### [EXERCISE AIM]
Go through the entries below and return every line that contains "PSUM".

### [SUPPLIED ENTRIES]
━━━━━━━━━━
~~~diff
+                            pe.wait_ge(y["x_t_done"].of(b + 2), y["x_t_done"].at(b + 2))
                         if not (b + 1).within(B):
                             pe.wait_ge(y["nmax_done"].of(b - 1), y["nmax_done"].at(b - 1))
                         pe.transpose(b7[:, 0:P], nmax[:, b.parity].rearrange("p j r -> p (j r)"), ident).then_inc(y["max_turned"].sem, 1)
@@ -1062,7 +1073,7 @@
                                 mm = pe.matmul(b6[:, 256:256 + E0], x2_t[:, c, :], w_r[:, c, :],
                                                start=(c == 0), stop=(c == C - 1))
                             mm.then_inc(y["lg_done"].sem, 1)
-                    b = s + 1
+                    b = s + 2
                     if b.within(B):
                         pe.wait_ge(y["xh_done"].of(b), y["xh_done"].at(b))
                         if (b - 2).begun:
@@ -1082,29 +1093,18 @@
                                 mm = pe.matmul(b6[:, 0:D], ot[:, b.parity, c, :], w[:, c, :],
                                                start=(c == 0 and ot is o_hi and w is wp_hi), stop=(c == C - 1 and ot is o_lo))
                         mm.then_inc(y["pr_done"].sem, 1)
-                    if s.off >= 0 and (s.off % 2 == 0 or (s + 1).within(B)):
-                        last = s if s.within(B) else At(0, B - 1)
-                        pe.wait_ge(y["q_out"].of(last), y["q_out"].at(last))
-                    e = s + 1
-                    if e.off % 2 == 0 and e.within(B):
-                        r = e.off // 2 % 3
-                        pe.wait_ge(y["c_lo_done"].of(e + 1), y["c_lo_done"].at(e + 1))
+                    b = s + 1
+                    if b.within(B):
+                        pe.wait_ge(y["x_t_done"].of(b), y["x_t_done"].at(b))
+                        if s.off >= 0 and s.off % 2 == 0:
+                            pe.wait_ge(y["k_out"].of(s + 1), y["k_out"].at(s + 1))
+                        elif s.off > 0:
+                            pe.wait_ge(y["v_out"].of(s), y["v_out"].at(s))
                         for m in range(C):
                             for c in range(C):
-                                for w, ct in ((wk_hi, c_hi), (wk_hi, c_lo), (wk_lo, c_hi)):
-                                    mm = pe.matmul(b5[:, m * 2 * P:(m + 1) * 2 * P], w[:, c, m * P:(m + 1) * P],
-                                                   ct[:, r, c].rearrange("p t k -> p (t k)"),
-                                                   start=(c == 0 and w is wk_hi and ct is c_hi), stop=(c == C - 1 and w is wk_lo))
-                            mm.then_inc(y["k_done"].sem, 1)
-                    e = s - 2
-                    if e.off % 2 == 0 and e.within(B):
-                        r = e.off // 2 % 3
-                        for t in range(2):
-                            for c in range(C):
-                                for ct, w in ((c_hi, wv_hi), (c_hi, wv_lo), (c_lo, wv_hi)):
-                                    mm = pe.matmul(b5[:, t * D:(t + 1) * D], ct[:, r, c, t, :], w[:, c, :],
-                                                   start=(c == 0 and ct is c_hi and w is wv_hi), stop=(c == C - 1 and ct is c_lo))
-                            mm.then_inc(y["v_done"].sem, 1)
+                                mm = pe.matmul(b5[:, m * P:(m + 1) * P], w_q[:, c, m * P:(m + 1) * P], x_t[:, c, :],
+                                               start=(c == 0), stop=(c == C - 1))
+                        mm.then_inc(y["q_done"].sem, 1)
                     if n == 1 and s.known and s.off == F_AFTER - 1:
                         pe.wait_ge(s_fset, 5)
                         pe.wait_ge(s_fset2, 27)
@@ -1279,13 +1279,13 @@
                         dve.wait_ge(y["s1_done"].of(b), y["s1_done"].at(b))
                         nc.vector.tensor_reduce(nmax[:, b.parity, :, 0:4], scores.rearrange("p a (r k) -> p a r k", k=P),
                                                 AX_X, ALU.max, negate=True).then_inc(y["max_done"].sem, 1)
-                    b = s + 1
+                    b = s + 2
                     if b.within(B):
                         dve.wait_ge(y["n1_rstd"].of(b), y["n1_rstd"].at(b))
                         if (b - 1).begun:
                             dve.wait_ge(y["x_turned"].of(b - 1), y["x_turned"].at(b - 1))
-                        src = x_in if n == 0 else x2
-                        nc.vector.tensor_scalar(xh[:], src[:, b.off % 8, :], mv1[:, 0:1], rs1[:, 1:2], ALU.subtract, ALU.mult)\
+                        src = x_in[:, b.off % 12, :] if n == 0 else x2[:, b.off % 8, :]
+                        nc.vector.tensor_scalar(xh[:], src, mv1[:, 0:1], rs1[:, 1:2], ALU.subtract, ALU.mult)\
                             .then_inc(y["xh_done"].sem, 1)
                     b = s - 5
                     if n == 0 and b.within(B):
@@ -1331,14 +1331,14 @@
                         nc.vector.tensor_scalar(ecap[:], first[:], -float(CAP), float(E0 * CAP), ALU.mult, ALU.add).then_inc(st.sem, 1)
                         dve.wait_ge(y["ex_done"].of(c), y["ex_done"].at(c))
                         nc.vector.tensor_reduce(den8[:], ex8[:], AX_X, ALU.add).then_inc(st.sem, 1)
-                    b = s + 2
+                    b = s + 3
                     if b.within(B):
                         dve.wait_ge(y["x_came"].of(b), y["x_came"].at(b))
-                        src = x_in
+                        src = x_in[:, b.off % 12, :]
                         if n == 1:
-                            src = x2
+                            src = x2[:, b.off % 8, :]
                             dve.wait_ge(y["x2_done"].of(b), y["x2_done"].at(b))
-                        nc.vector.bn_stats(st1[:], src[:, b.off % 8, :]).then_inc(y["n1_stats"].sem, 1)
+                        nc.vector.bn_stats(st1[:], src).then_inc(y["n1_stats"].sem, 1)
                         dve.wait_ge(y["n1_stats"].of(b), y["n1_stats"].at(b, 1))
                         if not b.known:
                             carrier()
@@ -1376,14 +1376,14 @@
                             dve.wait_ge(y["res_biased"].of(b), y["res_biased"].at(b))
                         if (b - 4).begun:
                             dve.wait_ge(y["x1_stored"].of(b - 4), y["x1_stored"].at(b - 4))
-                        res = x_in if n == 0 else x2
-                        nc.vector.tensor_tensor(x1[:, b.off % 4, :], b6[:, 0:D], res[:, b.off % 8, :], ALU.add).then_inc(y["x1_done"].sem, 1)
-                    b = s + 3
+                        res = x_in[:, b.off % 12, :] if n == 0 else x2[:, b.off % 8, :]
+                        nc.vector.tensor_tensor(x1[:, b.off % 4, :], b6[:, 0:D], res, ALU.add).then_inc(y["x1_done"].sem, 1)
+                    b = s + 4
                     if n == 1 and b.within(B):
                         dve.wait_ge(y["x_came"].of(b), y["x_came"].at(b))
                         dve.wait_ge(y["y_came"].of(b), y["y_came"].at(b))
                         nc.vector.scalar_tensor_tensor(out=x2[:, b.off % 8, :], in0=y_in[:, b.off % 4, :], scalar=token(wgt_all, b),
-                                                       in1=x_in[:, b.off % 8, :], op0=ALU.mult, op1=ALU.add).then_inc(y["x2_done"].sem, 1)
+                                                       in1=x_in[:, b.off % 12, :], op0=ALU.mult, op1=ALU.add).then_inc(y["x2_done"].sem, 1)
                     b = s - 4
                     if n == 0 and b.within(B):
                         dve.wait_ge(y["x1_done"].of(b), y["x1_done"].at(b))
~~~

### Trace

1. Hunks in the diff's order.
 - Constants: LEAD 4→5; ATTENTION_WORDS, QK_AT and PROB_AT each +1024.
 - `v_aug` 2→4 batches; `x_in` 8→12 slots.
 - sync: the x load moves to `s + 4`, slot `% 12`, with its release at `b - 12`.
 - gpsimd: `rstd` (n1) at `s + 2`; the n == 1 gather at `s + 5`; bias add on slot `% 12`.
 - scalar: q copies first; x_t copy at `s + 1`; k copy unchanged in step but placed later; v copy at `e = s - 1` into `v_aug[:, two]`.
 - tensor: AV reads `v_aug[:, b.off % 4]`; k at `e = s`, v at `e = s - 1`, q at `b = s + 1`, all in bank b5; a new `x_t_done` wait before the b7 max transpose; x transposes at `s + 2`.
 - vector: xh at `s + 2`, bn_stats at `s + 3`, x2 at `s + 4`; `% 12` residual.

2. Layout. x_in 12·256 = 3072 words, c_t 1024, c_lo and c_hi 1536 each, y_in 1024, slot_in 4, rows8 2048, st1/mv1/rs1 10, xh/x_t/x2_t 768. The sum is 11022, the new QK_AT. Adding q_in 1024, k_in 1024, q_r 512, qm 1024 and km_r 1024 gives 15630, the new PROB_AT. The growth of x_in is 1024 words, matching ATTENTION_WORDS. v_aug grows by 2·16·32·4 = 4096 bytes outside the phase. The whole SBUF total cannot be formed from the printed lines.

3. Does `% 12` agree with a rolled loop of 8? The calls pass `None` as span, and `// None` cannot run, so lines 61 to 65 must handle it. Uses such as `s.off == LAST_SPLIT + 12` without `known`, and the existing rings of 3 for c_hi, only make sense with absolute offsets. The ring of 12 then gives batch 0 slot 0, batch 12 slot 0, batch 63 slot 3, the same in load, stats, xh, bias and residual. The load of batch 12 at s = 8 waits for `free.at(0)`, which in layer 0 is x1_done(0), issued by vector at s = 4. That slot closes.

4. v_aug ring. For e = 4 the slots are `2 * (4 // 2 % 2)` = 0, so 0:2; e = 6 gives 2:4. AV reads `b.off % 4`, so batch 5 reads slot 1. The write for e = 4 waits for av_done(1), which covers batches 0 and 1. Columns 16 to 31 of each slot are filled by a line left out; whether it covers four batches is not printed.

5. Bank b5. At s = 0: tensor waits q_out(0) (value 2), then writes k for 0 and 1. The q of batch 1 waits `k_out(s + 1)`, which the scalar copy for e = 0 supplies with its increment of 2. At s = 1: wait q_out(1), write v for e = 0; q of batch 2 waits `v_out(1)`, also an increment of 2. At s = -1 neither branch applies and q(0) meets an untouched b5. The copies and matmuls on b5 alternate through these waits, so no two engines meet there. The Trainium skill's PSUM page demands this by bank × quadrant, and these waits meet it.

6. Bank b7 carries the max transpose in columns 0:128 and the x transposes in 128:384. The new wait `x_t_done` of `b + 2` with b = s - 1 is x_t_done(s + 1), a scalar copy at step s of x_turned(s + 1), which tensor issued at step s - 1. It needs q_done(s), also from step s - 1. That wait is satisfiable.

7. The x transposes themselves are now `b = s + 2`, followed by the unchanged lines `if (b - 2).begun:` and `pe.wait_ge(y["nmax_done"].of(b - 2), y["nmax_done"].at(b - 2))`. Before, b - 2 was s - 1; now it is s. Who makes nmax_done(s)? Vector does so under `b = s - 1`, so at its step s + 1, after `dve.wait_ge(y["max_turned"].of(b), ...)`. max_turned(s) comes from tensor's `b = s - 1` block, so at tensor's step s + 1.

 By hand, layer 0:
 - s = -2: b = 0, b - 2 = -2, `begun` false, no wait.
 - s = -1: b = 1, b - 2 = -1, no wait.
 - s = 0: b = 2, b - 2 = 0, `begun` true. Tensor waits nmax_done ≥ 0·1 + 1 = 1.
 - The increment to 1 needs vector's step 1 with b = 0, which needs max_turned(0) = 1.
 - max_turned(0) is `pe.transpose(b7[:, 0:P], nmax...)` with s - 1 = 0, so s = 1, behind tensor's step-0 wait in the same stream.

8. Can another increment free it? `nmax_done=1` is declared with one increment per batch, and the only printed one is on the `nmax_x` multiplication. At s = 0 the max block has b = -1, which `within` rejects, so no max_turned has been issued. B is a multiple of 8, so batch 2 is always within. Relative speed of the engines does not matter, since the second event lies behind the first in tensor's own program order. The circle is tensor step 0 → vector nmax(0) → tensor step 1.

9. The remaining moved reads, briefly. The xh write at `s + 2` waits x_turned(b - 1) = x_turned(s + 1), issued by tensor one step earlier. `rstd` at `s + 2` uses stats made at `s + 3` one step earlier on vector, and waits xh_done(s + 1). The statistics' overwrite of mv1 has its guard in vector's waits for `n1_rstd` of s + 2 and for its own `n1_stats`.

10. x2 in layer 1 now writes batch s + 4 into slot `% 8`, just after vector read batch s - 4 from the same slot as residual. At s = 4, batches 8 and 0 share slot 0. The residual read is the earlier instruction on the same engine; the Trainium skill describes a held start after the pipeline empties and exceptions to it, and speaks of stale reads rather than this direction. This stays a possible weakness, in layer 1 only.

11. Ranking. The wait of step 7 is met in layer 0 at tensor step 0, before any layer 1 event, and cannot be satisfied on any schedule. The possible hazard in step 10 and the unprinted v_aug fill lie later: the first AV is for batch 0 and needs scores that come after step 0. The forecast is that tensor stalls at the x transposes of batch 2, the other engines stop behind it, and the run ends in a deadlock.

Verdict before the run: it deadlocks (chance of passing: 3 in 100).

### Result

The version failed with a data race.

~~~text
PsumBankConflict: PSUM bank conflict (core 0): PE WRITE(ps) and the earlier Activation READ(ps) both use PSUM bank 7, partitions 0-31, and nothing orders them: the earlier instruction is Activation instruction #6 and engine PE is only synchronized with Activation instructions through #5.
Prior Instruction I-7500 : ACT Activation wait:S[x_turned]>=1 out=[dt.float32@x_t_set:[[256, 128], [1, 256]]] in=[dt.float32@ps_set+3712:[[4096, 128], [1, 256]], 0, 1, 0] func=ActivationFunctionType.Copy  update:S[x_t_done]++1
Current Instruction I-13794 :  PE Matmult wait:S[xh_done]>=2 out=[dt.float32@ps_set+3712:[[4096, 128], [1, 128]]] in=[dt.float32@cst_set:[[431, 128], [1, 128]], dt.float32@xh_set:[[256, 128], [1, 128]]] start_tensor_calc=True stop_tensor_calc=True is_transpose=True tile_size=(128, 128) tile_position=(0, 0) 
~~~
━━━━━━━━━━
### [FINISHED EXERCISE]
5. Bank b5. At s = 0: tensor waits q_out(0) (value 2), then writes k for 0 and 1. The q of batch 1 waits `k_out(s + 1)`, which the scalar copy for e = 0 supplies with its increment of 2. At s = 1: wait q_out(1), write v for e = 0; q of batch 2 waits `v_out(1)`, also an increment of 2. At s = -1 neither branch applies and q(0) meets an untouched b5. The copies and matmuls on b5 alternate through these waits, so no two engines meet there. The Trainium skill's PSUM page demands this by bank × quadrant, and these waits meet it.
PsumBankConflict: PSUM bank conflict (core 0): PE WRITE(ps) and the earlier Activation READ(ps) both use PSUM bank 7, partitions 0-31, and nothing orders them: the earlier instruction is Activation instruction #6 and engine PE is only synchronized with Activation instructions through #5.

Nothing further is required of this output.